## [INSTRUCTIONS TO FOLLOW]
Could you find every line in the records below that contains the word "ACTIVATE" and copy it?

## [RECORDS FOR THIS EXERCISE]
= = = = = = =
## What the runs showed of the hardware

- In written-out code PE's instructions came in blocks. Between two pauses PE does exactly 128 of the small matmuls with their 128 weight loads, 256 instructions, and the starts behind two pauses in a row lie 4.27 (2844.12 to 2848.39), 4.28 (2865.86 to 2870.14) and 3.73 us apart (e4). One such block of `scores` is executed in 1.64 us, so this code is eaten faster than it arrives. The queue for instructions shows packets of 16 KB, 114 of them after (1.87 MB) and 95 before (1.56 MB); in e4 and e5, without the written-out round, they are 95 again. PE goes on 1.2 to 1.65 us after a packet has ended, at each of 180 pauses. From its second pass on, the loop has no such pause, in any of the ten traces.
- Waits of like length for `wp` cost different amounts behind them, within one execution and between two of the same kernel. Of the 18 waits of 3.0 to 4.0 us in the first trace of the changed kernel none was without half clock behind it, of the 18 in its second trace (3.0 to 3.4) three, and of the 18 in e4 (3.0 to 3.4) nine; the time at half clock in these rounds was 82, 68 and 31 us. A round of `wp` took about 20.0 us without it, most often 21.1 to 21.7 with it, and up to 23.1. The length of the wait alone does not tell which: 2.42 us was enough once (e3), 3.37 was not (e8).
= = = = = = =
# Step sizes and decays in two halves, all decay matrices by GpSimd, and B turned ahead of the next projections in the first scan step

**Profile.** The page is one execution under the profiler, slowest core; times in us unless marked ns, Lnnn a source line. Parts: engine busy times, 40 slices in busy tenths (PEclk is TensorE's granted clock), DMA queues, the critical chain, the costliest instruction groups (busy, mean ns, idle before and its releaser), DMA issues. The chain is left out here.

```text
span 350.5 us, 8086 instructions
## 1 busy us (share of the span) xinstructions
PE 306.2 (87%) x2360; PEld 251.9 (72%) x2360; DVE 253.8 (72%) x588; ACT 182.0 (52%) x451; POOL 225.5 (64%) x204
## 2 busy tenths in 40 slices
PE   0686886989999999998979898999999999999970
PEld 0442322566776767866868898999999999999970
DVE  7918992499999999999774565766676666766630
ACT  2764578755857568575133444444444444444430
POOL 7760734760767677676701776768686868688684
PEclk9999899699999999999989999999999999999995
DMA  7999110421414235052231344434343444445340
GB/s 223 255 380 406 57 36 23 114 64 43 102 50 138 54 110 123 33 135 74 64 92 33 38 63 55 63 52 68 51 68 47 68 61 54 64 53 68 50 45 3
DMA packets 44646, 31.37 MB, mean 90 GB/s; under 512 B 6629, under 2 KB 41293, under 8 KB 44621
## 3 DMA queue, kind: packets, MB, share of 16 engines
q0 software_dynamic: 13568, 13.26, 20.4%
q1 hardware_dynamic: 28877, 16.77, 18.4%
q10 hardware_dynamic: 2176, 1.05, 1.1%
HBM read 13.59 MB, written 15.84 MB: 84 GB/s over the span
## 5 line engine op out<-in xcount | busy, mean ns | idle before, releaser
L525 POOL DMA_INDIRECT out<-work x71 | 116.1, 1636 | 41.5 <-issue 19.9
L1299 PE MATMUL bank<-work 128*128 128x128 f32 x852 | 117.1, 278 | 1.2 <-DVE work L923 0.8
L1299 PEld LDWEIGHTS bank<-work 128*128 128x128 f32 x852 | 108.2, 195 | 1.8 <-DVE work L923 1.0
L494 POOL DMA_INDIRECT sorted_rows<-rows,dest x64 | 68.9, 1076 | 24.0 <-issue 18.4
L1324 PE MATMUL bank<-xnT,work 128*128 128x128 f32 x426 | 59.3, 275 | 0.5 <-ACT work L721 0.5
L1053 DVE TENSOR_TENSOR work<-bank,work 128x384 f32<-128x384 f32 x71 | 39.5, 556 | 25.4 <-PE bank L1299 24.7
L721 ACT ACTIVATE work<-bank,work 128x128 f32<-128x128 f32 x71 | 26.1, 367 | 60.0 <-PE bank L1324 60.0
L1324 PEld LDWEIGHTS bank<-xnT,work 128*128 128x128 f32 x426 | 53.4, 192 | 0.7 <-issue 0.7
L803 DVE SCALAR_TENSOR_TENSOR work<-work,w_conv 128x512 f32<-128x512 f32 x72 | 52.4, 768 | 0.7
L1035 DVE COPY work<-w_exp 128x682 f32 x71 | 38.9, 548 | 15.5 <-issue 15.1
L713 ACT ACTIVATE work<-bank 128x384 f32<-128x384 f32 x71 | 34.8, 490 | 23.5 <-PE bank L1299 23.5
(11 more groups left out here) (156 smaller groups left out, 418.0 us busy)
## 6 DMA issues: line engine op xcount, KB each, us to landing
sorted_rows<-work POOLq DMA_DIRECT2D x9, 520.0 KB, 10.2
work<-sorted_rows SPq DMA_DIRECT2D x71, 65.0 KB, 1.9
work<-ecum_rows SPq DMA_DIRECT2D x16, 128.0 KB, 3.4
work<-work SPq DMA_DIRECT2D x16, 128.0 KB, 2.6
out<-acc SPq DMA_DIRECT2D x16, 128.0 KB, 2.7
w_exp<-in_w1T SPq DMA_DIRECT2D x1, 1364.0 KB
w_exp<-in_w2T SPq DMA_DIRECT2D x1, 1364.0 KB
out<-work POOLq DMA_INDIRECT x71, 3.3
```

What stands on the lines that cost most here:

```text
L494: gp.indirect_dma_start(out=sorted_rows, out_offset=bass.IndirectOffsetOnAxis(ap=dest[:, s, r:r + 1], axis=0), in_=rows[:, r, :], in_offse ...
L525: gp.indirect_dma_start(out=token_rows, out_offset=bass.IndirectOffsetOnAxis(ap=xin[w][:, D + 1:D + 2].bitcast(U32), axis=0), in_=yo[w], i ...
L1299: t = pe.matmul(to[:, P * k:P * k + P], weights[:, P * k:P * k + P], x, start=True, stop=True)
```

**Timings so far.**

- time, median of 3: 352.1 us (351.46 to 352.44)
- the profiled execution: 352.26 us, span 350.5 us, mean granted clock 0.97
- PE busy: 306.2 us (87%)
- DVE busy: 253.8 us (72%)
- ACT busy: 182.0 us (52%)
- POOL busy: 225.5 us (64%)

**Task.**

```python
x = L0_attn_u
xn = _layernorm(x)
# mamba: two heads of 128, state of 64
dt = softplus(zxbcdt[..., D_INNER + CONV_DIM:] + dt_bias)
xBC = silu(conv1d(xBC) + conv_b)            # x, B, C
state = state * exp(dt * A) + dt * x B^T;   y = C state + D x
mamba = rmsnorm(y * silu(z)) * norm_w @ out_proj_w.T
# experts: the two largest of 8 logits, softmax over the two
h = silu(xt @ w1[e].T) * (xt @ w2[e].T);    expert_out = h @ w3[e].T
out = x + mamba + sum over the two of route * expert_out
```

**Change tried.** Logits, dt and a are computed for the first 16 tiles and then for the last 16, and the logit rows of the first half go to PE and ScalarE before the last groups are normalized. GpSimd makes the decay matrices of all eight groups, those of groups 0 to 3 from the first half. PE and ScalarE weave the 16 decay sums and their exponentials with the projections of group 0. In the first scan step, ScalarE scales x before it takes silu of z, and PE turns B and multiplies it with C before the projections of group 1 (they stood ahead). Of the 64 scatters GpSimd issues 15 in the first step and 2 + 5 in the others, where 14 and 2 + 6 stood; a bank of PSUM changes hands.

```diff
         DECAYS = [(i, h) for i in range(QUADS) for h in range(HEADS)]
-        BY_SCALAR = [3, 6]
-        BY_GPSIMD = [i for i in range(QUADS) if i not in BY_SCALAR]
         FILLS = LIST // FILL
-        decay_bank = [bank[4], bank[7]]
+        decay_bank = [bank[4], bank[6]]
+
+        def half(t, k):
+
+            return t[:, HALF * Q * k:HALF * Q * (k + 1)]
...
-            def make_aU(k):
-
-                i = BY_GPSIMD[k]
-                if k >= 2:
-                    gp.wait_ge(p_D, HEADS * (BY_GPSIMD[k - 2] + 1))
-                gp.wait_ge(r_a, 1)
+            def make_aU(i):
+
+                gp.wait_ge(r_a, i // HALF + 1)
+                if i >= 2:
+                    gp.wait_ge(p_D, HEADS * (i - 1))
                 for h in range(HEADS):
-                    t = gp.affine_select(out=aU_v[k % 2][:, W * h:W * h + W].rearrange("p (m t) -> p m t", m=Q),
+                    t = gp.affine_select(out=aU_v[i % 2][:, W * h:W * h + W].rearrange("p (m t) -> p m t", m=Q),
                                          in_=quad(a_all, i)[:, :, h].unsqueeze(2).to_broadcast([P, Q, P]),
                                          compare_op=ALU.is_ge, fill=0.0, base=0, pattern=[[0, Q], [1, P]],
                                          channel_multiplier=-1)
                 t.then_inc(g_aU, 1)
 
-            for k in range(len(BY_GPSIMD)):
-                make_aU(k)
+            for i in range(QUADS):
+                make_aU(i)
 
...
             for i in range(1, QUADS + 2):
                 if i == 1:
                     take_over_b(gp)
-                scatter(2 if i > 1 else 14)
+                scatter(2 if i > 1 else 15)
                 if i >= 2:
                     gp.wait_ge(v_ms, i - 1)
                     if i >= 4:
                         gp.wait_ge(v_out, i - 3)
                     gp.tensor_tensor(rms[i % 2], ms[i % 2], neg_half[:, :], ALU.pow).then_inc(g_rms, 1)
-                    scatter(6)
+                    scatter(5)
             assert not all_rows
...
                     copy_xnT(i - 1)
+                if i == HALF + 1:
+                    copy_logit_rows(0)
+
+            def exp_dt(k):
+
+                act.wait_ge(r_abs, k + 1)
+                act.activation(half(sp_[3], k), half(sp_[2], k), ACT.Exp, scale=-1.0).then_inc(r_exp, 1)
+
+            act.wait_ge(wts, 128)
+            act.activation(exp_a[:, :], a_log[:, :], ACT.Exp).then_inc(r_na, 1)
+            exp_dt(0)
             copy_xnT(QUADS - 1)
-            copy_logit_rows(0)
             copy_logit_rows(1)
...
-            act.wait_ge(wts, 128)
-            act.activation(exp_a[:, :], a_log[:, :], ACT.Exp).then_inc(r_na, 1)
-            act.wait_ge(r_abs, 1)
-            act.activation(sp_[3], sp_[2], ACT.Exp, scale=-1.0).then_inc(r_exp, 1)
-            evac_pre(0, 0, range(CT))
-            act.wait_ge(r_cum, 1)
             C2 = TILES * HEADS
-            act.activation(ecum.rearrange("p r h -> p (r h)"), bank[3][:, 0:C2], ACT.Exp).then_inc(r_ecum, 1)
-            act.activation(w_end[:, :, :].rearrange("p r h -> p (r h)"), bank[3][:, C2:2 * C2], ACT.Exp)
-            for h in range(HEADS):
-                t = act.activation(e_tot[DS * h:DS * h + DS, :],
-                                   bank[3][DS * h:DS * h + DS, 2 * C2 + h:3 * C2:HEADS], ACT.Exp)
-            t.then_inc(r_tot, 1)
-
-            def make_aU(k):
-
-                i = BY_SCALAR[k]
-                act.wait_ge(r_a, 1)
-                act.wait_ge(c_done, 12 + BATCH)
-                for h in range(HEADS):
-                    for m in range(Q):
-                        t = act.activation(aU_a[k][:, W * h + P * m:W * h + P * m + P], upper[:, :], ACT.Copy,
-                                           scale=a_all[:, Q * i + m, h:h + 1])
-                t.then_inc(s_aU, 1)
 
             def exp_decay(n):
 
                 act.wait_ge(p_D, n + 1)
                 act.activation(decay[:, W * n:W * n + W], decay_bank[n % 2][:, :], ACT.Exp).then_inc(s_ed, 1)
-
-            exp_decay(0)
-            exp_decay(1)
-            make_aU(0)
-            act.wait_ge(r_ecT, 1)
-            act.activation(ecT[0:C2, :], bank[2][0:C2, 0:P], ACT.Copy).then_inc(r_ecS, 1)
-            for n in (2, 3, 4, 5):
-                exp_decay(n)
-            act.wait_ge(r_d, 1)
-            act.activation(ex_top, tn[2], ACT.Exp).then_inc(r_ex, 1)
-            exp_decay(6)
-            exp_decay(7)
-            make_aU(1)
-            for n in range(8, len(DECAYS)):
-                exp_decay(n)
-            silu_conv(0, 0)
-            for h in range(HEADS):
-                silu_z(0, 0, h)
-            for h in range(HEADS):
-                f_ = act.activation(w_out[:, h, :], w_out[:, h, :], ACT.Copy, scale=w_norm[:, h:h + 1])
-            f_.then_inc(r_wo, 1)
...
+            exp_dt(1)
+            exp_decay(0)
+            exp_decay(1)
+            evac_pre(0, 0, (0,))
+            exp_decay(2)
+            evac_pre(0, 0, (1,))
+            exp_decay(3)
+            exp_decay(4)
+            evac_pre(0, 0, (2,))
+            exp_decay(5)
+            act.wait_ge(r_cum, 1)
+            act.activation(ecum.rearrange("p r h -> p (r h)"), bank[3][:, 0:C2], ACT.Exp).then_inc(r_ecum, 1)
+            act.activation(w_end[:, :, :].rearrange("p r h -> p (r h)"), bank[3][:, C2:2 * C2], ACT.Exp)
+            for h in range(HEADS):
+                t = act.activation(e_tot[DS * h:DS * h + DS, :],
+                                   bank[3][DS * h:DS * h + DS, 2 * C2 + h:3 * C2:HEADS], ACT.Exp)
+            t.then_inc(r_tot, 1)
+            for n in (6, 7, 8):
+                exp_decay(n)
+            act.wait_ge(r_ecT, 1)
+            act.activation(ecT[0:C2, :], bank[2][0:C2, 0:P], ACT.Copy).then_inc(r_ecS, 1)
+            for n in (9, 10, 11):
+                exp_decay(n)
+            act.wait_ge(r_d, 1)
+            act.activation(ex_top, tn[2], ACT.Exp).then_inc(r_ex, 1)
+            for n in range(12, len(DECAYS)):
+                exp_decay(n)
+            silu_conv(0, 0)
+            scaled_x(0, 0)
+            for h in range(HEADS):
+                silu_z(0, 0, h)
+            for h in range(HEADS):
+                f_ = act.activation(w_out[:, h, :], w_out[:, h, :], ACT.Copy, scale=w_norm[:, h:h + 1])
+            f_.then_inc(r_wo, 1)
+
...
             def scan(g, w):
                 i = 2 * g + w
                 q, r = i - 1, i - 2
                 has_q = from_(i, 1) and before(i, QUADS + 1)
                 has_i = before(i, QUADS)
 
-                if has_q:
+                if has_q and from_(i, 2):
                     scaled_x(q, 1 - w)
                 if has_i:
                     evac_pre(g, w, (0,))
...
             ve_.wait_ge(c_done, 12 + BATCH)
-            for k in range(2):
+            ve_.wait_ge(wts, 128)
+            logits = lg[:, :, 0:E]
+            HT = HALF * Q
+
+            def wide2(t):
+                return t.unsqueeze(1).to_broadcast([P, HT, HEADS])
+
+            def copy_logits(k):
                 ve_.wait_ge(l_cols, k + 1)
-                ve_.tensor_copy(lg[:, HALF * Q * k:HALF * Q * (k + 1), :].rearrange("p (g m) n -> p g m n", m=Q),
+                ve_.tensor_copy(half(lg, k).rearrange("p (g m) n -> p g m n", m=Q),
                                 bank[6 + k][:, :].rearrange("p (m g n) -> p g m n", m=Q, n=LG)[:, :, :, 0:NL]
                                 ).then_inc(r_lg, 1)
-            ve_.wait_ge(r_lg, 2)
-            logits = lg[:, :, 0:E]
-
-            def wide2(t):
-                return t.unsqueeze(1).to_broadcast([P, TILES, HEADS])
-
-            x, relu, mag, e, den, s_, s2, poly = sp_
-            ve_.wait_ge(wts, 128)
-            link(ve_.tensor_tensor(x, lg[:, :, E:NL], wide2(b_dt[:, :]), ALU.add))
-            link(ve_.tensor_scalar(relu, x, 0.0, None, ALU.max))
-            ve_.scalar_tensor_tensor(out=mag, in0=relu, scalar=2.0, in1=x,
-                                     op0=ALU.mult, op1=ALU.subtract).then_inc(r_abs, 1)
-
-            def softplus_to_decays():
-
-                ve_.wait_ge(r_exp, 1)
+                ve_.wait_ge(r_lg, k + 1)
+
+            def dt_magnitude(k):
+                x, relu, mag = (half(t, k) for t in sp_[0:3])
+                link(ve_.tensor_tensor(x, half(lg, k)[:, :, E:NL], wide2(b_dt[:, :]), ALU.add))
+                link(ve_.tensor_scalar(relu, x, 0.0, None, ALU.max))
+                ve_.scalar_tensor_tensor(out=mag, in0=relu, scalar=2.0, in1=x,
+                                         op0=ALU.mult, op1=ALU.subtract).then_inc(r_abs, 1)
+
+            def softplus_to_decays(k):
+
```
= = = = = = =
## [ANSWER SECTION]
L721 ACT ACTIVATE work<-bank,work 128x128 f32<-128x128 f32 x71 | 26.1, 367 | 60.0 <-PE bank L1324 60.0
L713 ACT ACTIVATE work<-bank 128x384 f32<-128x384 f32 x71 | 34.8, 490 | 23.5 <-PE bank L1299 23.5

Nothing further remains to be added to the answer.